▸ **What this task involves**
Return, in their exact form, the lines that lie between the start of the data below and the line containing "- The loop over", with both ends included.
•••
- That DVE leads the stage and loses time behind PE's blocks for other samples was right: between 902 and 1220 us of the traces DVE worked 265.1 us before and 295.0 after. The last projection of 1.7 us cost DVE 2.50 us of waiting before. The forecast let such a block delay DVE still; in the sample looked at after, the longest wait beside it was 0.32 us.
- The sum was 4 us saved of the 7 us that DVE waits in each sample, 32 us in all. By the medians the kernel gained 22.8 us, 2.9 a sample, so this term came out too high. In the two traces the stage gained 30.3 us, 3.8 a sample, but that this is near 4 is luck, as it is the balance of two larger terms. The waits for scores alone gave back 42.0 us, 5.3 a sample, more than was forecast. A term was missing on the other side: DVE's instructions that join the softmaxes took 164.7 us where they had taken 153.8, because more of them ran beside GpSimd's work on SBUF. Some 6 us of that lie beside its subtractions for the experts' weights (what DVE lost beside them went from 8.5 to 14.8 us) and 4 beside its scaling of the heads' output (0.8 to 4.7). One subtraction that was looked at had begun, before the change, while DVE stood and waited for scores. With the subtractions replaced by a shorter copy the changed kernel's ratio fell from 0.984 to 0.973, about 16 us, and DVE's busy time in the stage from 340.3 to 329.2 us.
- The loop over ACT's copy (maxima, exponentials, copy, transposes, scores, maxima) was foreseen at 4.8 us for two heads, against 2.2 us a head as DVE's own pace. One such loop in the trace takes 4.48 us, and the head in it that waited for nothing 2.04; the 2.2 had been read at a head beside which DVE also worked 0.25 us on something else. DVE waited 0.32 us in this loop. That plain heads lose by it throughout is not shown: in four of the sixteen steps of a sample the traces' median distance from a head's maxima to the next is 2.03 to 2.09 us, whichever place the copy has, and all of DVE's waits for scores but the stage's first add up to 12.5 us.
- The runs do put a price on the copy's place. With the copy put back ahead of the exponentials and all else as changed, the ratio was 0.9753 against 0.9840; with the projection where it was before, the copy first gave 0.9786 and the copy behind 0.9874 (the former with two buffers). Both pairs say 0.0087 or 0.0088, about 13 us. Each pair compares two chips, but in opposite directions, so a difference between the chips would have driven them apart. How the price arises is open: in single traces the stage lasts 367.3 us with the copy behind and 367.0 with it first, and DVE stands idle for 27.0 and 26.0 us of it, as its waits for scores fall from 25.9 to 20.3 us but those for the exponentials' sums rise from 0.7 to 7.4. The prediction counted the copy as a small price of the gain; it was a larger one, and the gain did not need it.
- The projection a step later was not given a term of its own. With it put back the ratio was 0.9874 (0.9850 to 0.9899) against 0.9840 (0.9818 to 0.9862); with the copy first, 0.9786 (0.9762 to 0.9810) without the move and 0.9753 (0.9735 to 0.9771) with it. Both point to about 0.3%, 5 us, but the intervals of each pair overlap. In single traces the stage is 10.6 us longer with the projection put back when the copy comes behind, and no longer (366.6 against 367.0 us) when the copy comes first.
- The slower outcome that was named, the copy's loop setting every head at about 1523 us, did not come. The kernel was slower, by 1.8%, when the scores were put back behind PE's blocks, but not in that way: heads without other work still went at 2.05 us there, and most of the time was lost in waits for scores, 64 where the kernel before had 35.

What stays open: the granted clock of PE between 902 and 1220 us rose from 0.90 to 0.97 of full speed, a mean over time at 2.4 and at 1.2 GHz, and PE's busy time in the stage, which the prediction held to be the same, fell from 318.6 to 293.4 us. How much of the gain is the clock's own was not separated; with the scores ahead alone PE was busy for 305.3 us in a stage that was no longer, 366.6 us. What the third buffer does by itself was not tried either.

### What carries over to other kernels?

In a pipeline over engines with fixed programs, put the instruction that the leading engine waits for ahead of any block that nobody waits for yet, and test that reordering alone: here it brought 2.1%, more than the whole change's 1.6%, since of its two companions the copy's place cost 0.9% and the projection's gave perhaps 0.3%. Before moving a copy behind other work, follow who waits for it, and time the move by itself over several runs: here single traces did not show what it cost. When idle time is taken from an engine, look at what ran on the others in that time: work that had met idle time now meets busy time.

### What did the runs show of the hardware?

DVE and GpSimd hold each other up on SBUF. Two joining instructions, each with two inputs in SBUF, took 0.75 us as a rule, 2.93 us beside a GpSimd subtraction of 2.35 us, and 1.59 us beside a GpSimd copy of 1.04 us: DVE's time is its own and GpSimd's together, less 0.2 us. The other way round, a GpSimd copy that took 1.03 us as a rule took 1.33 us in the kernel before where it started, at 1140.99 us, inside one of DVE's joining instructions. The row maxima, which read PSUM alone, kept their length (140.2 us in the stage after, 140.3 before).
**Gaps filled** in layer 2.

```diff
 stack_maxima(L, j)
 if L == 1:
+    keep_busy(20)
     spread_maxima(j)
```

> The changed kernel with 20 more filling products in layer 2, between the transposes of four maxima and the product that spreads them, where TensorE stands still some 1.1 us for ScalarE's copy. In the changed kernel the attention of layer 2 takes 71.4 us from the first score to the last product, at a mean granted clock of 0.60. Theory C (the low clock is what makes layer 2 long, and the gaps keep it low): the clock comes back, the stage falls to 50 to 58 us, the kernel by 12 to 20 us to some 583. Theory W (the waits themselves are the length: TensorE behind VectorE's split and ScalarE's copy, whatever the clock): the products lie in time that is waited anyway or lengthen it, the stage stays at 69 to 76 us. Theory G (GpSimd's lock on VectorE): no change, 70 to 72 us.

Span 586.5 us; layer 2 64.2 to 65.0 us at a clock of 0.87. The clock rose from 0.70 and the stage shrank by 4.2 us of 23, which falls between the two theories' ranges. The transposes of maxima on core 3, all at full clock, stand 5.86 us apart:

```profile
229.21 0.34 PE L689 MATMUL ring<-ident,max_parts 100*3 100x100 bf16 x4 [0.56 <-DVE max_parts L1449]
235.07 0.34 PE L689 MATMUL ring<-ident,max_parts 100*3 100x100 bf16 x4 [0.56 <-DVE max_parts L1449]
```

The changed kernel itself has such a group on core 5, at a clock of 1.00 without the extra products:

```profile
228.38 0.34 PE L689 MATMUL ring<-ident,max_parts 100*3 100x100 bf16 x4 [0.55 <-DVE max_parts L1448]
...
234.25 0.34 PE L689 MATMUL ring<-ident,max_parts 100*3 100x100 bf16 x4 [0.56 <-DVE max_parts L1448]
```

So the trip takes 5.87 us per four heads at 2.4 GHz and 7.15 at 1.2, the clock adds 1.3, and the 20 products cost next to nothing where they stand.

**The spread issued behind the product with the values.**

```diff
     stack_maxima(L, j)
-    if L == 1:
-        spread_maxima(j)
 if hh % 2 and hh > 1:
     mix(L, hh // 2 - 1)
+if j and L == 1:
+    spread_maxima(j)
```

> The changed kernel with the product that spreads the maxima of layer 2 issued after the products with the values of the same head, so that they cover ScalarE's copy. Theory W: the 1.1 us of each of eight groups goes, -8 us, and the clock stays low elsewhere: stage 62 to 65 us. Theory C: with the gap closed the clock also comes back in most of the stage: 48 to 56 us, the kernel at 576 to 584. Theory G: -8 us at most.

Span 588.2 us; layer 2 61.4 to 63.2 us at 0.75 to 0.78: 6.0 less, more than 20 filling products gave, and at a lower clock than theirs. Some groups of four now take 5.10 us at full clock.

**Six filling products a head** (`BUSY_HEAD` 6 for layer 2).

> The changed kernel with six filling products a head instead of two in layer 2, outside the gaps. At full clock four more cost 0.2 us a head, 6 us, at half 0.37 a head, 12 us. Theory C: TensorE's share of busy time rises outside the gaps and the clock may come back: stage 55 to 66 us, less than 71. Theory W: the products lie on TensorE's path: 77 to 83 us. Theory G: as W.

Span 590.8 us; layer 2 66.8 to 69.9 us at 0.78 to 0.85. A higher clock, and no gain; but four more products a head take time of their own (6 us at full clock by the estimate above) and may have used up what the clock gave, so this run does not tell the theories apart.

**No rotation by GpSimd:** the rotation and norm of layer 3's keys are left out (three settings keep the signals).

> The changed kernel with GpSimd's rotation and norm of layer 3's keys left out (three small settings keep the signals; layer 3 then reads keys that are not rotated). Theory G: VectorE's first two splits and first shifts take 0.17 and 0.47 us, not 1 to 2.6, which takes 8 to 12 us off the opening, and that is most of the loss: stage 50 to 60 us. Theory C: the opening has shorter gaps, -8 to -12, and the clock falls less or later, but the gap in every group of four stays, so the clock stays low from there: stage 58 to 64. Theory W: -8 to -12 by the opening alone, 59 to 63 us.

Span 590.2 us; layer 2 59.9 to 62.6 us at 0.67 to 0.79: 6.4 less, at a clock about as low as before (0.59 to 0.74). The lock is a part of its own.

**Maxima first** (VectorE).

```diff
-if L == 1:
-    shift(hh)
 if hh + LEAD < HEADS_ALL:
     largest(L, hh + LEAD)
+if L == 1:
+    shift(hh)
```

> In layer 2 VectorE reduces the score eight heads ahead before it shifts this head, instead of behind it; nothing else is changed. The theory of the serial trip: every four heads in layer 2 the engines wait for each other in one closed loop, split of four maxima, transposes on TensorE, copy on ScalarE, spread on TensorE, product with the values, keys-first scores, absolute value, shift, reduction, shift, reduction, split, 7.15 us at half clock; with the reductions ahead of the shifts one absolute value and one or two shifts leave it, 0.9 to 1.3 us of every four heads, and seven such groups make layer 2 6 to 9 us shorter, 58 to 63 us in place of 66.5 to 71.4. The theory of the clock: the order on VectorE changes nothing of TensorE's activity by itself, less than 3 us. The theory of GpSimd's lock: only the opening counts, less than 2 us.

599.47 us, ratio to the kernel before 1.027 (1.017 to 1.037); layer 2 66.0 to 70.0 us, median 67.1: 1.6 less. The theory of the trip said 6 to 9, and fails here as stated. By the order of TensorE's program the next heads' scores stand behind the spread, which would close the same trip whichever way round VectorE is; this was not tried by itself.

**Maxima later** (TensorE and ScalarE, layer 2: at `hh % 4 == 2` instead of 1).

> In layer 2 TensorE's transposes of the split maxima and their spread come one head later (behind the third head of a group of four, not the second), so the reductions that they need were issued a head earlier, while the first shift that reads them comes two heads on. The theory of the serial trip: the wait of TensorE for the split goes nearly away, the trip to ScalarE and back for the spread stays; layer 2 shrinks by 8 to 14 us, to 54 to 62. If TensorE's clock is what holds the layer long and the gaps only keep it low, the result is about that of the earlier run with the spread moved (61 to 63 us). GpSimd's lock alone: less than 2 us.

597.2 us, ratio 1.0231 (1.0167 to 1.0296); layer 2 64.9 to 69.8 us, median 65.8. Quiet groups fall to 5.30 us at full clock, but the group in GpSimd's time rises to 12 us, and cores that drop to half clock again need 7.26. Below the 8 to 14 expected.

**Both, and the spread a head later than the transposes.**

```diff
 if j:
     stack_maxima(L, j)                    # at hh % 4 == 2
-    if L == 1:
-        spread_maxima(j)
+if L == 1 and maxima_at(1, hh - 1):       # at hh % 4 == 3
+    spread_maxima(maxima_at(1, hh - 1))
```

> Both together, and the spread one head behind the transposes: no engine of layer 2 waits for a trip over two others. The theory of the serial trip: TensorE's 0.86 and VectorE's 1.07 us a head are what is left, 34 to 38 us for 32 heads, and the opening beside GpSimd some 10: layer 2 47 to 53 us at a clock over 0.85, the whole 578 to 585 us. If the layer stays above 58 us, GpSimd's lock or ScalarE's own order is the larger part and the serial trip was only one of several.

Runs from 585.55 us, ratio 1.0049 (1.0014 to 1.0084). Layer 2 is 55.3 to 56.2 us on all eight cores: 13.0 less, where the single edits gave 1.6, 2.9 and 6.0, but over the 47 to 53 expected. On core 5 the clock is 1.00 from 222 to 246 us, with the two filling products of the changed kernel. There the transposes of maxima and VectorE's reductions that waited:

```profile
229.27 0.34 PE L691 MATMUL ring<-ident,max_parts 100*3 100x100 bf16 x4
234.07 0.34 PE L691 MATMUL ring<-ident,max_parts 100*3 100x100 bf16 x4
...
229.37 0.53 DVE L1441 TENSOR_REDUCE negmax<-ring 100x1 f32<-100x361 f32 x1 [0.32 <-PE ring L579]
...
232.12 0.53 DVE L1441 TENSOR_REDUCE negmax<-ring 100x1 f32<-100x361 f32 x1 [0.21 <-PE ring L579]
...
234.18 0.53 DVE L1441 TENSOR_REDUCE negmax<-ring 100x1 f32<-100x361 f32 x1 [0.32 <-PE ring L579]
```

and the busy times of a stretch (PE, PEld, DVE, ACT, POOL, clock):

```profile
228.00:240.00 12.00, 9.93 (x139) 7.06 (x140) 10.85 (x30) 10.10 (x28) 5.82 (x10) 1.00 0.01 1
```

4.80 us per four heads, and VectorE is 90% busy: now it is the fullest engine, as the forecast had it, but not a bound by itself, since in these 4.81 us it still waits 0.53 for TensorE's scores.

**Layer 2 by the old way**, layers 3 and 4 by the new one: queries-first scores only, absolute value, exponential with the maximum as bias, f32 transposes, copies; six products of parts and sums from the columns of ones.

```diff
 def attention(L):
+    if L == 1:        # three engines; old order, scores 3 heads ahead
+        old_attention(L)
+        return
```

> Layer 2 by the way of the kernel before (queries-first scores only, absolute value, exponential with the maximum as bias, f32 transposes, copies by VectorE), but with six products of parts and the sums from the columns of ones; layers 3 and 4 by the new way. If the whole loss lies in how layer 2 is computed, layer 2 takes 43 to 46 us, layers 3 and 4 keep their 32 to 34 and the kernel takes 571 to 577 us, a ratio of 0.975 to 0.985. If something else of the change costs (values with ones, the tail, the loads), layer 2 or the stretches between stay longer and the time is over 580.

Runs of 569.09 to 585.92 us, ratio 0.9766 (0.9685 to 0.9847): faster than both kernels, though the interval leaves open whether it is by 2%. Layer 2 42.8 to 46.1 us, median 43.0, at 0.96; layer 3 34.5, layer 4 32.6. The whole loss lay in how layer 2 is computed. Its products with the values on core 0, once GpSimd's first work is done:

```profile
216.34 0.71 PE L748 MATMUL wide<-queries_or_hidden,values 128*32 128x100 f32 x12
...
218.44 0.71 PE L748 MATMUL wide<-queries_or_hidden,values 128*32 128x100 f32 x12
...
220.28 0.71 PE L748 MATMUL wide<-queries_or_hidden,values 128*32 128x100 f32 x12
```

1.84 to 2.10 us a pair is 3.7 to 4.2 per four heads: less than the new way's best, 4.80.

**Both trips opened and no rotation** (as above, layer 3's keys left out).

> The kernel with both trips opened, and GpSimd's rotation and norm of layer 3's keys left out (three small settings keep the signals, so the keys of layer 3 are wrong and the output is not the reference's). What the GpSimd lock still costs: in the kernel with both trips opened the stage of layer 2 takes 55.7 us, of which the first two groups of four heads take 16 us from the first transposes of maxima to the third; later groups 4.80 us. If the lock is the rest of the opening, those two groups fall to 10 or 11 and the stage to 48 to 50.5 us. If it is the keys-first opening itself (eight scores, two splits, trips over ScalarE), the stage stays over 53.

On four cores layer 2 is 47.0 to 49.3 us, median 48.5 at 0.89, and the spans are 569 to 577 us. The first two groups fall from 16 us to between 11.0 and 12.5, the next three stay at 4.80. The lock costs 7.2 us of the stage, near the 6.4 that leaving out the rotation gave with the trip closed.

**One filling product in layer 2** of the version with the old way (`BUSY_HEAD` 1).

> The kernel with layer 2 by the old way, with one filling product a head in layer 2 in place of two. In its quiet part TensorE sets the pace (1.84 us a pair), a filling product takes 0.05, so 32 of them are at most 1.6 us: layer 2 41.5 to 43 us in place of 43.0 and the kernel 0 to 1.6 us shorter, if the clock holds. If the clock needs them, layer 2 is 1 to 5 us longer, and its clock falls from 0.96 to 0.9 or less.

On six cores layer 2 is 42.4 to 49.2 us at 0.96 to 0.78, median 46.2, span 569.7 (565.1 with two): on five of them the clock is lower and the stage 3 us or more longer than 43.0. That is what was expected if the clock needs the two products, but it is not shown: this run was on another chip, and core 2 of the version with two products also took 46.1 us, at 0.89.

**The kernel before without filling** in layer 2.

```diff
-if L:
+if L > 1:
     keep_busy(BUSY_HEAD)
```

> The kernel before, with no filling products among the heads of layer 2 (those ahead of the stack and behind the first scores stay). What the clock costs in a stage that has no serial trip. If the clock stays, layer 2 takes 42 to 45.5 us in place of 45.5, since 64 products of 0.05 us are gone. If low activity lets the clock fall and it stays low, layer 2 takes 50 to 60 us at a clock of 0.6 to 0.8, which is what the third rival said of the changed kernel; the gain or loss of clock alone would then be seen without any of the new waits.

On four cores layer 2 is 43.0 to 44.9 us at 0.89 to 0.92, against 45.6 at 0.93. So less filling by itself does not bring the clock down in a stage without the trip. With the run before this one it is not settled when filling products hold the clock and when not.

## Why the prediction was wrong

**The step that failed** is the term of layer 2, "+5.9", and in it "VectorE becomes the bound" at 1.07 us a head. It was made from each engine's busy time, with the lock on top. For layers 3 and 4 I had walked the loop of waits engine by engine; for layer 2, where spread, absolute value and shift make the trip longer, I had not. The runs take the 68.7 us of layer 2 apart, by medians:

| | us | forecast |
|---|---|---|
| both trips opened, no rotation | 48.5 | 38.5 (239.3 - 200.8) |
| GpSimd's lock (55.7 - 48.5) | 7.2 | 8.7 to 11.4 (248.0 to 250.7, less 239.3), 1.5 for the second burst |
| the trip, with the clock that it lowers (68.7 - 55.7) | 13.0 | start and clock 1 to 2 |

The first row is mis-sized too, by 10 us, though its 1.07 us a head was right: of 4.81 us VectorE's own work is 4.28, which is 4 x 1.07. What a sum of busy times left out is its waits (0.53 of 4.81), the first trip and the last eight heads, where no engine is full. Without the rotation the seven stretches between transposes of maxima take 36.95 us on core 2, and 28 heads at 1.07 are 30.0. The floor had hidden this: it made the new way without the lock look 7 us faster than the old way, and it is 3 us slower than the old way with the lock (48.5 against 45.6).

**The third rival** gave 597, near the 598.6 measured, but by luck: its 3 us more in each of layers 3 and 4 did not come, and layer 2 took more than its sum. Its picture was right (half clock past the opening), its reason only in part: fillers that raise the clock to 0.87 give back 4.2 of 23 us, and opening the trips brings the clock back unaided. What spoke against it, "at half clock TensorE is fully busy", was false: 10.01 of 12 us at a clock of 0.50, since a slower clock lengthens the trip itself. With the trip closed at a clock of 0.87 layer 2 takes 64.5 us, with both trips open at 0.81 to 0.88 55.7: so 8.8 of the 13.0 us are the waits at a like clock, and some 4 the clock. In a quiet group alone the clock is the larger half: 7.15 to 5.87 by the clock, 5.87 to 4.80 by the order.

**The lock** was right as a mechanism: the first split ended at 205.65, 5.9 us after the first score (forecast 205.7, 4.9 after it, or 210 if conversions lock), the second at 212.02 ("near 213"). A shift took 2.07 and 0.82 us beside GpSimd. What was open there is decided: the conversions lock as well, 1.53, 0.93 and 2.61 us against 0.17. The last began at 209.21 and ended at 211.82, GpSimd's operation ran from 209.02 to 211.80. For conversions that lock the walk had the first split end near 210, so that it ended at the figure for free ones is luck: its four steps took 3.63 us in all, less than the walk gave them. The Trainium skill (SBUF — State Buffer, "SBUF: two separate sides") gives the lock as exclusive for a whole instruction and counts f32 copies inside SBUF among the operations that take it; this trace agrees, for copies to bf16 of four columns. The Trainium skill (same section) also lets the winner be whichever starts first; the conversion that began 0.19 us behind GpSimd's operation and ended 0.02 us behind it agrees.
•••
▸ **Solution**
- That DVE leads the stage and loses time behind PE's blocks for other samples was right: between 902 and 1220 us of the traces DVE worked 265.1 us before and 295.0 after. The last projection of 1.7 us cost DVE 2.50 us of waiting before. The forecast let such a block delay DVE still; in the sample looked at after, the longest wait beside it was 0.32 us.
- The sum was 4 us saved of the 7 us that DVE waits in each sample, 32 us in all. By the medians the kernel gained 22.8 us, 2.9 a sample, so this term came out too high. In the two traces the stage gained 30.3 us, 3.8 a sample, but that this is near 4 is luck, as it is the balance of two larger terms. The waits for scores alone gave back 42.0 us, 5.3 a sample, more than was forecast. A term was missing on the other side: DVE's instructions that join the softmaxes took 164.7 us where they had taken 153.8, because more of them ran beside GpSimd's work on SBUF. Some 6 us of that lie beside its subtractions for the experts' weights (what DVE lost beside them went from 8.5 to 14.8 us) and 4 beside its scaling of the heads' output (0.8 to 4.7). One subtraction that was looked at had begun, before the change, while DVE stood and waited for scores. With the subtractions replaced by a shorter copy the changed kernel's ratio fell from 0.984 to 0.973, about 16 us, and DVE's busy time in the stage from 340.3 to 329.2 us.
- The loop over ACT's copy (maxima, exponentials, copy, transposes, scores, maxima) was foreseen at 4.8 us for two heads, against 2.2 us a head as DVE's own pace. One such loop in the trace takes 4.48 us, and the head in it that waited for nothing 2.04; the 2.2 had been read at a head beside which DVE also worked 0.25 us on something else. DVE waited 0.32 us in this loop. That plain heads lose by it throughout is not shown: in four of the sixteen steps of a sample the traces' median distance from a head's maxima to the next is 2.03 to 2.09 us, whichever place the copy has, and all of DVE's waits for scores but the stage's first add up to 12.5 us.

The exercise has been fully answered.